**TASK:** Go through the entries below and work out how many lines include "accesses"; give only that number.

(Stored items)

---------------

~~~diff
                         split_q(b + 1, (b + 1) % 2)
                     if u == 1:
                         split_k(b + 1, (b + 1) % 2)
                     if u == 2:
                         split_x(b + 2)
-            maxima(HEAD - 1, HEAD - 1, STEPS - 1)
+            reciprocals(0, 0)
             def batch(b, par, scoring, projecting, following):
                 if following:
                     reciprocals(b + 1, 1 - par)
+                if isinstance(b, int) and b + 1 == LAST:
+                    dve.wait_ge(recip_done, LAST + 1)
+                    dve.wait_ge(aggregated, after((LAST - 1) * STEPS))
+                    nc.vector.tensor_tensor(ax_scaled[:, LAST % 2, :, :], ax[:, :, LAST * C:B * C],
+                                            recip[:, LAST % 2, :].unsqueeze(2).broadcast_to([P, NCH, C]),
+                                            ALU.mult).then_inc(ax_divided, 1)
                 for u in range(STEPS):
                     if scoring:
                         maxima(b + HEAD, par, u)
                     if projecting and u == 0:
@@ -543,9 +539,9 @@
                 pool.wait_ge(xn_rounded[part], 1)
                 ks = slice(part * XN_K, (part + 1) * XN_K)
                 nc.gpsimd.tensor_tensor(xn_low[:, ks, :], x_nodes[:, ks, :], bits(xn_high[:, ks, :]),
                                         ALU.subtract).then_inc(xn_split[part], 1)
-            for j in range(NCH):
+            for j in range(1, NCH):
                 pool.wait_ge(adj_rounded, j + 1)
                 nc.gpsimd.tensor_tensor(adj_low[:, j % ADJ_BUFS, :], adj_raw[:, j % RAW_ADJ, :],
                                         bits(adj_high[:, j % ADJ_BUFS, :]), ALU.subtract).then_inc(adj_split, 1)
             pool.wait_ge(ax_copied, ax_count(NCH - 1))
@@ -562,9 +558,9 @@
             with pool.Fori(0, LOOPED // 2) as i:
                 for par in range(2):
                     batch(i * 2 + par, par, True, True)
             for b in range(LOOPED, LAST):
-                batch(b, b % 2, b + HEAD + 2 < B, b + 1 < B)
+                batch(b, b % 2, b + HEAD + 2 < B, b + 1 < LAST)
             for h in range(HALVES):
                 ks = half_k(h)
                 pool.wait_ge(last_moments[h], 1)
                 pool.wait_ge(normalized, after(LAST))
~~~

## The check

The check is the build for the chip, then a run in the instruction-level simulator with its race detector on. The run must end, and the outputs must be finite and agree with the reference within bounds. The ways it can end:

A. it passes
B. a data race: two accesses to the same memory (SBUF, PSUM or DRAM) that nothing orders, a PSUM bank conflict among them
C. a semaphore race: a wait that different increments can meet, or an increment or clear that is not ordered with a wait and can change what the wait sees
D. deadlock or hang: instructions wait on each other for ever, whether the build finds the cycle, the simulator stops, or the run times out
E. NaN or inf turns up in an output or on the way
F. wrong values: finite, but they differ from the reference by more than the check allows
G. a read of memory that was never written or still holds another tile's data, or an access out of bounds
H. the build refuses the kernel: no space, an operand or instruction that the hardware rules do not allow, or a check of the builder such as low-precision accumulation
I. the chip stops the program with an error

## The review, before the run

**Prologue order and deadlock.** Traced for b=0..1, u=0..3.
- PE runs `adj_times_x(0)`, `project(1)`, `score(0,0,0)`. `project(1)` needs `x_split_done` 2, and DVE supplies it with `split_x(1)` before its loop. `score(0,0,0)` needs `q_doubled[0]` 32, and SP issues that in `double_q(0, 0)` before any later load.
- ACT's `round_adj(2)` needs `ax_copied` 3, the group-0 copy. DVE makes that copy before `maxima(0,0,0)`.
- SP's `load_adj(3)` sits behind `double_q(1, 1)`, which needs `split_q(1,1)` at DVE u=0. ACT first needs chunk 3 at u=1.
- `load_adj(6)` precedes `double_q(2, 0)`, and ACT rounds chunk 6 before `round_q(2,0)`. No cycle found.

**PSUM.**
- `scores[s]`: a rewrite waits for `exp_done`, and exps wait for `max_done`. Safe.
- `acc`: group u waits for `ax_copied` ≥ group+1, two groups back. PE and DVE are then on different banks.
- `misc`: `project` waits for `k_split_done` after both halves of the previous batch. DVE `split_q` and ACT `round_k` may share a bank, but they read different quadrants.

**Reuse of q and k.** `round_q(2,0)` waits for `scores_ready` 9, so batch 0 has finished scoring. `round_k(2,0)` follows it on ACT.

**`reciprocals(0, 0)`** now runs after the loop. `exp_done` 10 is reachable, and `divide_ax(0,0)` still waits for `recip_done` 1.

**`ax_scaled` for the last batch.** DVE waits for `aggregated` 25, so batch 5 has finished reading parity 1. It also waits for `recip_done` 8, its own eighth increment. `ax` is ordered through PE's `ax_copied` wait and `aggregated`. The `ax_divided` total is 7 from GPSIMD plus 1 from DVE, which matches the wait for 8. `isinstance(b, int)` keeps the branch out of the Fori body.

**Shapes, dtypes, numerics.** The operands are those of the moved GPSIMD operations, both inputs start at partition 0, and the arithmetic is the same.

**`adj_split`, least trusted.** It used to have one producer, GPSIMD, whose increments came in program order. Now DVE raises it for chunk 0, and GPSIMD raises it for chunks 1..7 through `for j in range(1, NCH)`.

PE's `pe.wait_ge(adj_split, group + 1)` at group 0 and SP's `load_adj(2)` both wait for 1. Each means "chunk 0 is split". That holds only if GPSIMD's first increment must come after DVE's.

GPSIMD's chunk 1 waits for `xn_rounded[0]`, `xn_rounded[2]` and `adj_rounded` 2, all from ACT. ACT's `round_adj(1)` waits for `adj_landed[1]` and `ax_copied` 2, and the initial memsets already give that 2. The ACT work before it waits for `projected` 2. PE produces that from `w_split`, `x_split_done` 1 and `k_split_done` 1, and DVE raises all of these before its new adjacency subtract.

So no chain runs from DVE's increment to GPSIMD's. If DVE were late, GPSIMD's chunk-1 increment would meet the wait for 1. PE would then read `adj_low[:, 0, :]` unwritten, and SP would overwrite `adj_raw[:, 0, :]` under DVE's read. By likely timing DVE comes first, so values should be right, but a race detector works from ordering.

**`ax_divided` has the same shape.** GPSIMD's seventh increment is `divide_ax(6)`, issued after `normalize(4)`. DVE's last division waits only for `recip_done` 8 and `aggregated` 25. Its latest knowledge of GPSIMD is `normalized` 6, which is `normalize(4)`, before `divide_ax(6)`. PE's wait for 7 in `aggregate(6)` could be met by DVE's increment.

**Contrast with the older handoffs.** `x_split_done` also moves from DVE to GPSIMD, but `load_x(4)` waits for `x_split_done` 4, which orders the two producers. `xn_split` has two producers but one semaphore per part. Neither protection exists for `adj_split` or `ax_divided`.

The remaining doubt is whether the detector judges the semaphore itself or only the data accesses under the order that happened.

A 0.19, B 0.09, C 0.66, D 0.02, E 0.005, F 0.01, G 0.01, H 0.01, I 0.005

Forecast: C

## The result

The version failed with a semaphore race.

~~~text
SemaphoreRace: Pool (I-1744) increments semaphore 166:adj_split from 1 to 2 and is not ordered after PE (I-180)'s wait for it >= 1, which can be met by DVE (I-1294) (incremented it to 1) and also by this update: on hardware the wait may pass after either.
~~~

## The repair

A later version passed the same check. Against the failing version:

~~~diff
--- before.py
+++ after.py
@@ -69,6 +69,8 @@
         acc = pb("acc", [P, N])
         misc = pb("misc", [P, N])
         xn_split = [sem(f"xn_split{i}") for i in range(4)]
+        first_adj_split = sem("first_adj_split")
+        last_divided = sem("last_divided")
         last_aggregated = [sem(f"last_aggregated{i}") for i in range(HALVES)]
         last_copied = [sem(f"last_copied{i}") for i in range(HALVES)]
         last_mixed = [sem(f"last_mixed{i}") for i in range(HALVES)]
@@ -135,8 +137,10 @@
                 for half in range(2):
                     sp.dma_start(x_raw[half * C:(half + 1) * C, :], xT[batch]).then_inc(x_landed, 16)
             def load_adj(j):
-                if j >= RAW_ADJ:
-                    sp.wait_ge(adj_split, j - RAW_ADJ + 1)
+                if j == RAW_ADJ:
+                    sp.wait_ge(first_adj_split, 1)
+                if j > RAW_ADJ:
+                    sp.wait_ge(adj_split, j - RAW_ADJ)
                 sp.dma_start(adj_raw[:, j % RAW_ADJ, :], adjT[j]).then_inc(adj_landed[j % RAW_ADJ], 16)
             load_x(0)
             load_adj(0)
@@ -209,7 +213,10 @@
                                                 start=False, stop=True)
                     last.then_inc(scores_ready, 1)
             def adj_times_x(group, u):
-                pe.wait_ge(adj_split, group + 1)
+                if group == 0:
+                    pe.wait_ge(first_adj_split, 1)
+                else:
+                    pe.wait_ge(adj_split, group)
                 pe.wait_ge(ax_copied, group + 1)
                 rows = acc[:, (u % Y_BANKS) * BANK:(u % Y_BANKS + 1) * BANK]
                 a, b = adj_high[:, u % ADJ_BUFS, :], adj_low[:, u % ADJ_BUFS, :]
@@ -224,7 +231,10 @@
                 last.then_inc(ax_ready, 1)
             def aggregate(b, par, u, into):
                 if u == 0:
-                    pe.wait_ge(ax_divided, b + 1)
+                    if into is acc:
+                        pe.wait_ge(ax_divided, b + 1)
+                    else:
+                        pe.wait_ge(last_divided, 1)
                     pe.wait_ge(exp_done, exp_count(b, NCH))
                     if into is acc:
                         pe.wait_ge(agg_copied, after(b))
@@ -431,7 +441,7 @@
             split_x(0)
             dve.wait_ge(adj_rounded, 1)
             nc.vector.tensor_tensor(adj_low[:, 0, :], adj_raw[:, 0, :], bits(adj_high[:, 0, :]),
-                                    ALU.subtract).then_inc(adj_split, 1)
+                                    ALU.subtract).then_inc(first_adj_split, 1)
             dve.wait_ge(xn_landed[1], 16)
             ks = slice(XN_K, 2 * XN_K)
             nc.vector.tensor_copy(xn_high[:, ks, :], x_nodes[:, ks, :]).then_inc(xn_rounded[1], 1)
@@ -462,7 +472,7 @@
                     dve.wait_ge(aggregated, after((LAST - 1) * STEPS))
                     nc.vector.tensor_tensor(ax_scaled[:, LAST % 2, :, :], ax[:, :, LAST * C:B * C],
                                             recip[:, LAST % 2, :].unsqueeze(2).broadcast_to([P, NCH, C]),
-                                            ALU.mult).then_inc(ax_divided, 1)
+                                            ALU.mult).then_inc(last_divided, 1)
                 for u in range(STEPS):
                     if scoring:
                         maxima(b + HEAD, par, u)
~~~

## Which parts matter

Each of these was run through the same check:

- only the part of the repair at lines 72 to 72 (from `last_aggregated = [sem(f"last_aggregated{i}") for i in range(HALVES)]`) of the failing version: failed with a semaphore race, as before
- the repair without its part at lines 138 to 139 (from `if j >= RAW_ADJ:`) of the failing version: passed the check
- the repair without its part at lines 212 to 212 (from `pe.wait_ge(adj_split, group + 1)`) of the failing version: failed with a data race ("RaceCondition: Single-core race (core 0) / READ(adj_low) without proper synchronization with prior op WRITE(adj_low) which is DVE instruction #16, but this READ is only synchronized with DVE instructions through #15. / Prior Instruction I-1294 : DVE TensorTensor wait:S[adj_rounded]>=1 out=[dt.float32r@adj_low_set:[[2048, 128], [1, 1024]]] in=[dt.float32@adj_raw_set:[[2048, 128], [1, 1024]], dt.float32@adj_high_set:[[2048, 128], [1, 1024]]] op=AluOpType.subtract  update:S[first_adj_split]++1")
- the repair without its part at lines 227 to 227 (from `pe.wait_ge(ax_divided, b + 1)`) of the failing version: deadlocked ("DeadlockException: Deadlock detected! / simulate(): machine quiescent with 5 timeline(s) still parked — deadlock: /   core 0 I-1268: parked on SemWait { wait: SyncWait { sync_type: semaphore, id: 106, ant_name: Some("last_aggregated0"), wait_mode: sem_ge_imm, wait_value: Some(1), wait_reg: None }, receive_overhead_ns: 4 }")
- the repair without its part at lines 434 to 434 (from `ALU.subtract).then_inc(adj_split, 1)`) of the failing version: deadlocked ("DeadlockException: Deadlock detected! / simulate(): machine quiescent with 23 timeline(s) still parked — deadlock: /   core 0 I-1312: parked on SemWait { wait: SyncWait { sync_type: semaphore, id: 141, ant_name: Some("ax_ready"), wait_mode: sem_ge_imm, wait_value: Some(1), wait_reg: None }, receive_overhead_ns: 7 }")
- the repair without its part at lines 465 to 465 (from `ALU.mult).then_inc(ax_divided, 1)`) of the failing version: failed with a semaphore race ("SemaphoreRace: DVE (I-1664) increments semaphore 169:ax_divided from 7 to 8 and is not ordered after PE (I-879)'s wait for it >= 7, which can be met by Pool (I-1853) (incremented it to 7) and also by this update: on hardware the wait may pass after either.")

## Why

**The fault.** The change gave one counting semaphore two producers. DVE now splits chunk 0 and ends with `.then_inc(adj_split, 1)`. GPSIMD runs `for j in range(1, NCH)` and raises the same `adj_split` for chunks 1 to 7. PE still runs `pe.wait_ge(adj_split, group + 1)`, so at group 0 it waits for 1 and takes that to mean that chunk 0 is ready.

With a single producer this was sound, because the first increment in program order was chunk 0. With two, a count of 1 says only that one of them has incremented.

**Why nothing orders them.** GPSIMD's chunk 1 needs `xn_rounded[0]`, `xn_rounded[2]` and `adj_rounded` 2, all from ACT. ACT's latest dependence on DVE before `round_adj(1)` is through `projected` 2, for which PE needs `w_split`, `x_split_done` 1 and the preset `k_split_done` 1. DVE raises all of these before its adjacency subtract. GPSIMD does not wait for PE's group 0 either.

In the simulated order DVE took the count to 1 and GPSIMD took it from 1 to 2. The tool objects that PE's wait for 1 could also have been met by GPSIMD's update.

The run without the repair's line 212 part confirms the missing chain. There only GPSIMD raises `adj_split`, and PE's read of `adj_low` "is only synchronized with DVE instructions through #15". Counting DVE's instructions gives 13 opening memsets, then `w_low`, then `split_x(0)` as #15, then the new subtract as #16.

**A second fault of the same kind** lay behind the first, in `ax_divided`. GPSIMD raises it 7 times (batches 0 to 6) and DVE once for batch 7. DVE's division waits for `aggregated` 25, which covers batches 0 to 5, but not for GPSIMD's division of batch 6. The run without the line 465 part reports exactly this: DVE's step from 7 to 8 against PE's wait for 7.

---------------

**RESPONSE BELOW:** 2